#### [Work item]
The answer should consist of each line from the data below that includes "amax".

#### [Given information]
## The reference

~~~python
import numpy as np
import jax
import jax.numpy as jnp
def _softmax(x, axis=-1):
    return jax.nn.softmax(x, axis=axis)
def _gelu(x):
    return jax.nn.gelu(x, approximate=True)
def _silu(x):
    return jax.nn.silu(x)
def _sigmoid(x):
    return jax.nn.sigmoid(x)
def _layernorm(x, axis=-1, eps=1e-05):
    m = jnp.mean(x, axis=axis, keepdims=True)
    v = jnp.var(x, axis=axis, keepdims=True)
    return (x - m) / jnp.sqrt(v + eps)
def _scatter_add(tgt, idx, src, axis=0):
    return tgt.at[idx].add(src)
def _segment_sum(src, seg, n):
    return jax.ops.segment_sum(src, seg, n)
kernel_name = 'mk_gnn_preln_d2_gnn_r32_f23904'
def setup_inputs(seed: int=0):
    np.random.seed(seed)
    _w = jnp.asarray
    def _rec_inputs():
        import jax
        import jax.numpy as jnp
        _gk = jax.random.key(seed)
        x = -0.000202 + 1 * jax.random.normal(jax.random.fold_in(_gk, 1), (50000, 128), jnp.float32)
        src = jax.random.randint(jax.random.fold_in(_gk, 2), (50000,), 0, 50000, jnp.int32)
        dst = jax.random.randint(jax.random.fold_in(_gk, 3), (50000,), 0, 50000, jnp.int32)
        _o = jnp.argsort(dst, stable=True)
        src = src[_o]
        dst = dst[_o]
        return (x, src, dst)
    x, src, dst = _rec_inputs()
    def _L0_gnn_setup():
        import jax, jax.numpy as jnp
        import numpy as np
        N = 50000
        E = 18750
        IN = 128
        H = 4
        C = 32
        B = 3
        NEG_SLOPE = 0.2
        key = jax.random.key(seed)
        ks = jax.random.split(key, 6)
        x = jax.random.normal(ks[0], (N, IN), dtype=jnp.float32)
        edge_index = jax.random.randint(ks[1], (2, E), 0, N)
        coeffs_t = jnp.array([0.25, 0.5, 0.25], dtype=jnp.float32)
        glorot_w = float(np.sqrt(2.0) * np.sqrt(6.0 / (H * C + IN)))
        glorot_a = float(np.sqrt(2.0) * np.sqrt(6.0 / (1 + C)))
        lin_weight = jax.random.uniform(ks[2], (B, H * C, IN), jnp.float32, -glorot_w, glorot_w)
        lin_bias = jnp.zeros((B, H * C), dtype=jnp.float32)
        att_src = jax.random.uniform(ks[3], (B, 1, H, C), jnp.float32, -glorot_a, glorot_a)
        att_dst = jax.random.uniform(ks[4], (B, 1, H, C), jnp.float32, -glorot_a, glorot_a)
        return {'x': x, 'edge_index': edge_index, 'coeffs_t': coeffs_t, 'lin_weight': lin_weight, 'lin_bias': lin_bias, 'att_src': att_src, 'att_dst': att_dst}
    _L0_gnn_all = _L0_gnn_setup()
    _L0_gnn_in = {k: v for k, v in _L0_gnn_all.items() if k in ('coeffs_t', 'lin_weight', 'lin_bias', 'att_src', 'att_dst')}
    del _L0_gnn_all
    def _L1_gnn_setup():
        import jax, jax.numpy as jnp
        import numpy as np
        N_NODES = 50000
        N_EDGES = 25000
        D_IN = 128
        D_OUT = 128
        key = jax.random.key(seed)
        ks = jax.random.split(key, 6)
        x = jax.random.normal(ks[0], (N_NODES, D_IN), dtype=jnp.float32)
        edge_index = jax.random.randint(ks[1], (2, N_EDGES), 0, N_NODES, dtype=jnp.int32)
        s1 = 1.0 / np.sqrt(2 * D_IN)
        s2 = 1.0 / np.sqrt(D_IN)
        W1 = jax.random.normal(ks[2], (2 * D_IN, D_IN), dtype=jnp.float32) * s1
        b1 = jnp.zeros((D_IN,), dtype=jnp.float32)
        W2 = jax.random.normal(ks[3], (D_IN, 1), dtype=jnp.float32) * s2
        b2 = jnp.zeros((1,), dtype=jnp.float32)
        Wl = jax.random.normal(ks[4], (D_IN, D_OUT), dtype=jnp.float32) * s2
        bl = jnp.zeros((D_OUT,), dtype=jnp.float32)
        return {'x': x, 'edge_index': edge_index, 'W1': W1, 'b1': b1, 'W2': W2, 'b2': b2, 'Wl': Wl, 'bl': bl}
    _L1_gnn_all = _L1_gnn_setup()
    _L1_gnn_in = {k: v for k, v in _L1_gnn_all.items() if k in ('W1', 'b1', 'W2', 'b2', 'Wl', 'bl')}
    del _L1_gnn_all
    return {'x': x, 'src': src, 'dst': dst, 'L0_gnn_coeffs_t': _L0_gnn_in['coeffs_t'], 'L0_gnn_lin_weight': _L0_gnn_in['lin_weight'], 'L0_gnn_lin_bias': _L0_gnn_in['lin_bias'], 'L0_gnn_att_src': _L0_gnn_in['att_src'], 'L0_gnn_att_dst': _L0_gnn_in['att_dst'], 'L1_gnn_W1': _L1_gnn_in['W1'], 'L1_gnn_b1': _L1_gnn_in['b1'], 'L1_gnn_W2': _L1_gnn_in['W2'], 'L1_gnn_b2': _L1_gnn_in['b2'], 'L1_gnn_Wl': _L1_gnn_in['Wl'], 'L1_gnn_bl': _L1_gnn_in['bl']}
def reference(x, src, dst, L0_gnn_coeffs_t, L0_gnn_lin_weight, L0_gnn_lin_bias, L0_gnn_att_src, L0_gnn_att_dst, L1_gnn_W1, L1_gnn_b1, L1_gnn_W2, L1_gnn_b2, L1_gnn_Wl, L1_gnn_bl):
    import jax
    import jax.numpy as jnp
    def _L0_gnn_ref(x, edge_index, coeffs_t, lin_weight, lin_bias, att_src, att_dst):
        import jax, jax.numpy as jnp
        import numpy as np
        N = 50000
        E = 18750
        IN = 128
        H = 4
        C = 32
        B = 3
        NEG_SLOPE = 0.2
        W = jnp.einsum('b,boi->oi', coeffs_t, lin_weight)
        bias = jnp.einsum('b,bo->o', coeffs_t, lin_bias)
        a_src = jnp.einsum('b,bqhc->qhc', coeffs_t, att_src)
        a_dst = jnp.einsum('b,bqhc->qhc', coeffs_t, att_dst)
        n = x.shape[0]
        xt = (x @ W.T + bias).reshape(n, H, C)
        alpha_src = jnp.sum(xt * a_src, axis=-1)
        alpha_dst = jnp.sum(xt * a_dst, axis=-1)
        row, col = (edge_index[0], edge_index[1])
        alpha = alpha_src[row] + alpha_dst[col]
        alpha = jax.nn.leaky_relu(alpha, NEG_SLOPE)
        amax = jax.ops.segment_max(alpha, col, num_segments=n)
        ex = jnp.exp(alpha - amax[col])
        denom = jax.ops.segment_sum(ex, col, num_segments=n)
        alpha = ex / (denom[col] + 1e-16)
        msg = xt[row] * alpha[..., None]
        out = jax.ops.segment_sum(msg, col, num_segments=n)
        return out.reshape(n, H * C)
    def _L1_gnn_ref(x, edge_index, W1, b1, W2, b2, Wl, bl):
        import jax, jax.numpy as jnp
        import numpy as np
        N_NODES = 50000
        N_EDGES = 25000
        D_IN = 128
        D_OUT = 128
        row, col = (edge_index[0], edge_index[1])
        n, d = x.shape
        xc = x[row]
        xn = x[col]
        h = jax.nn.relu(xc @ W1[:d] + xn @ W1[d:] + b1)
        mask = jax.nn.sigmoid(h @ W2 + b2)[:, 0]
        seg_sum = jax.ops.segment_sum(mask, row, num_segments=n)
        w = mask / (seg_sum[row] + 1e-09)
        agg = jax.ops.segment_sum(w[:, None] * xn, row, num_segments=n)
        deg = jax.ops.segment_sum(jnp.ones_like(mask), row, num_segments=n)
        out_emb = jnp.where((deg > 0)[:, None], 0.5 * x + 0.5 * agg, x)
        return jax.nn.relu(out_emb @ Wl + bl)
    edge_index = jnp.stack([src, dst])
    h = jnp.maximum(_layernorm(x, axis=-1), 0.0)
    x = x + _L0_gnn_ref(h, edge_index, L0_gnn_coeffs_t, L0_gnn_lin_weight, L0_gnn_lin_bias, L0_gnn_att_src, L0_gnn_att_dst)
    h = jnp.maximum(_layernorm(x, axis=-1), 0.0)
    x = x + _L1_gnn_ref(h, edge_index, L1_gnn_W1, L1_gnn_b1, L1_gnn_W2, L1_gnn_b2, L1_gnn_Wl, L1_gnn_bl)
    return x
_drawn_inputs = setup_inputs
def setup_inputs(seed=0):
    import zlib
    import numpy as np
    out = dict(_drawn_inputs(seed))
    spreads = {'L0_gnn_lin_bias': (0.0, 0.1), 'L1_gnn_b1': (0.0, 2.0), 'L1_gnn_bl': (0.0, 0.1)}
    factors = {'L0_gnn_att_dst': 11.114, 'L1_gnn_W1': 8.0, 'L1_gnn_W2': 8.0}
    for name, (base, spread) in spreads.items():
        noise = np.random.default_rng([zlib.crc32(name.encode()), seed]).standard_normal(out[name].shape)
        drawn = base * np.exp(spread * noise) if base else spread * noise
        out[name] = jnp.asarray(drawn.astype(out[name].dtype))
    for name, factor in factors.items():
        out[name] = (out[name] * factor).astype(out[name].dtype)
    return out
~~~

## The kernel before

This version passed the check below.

#### [Response for this exercise]
        amax = jax.ops.segment_max(alpha, col, num_segments=n)
        ex = jnp.exp(alpha - amax[col])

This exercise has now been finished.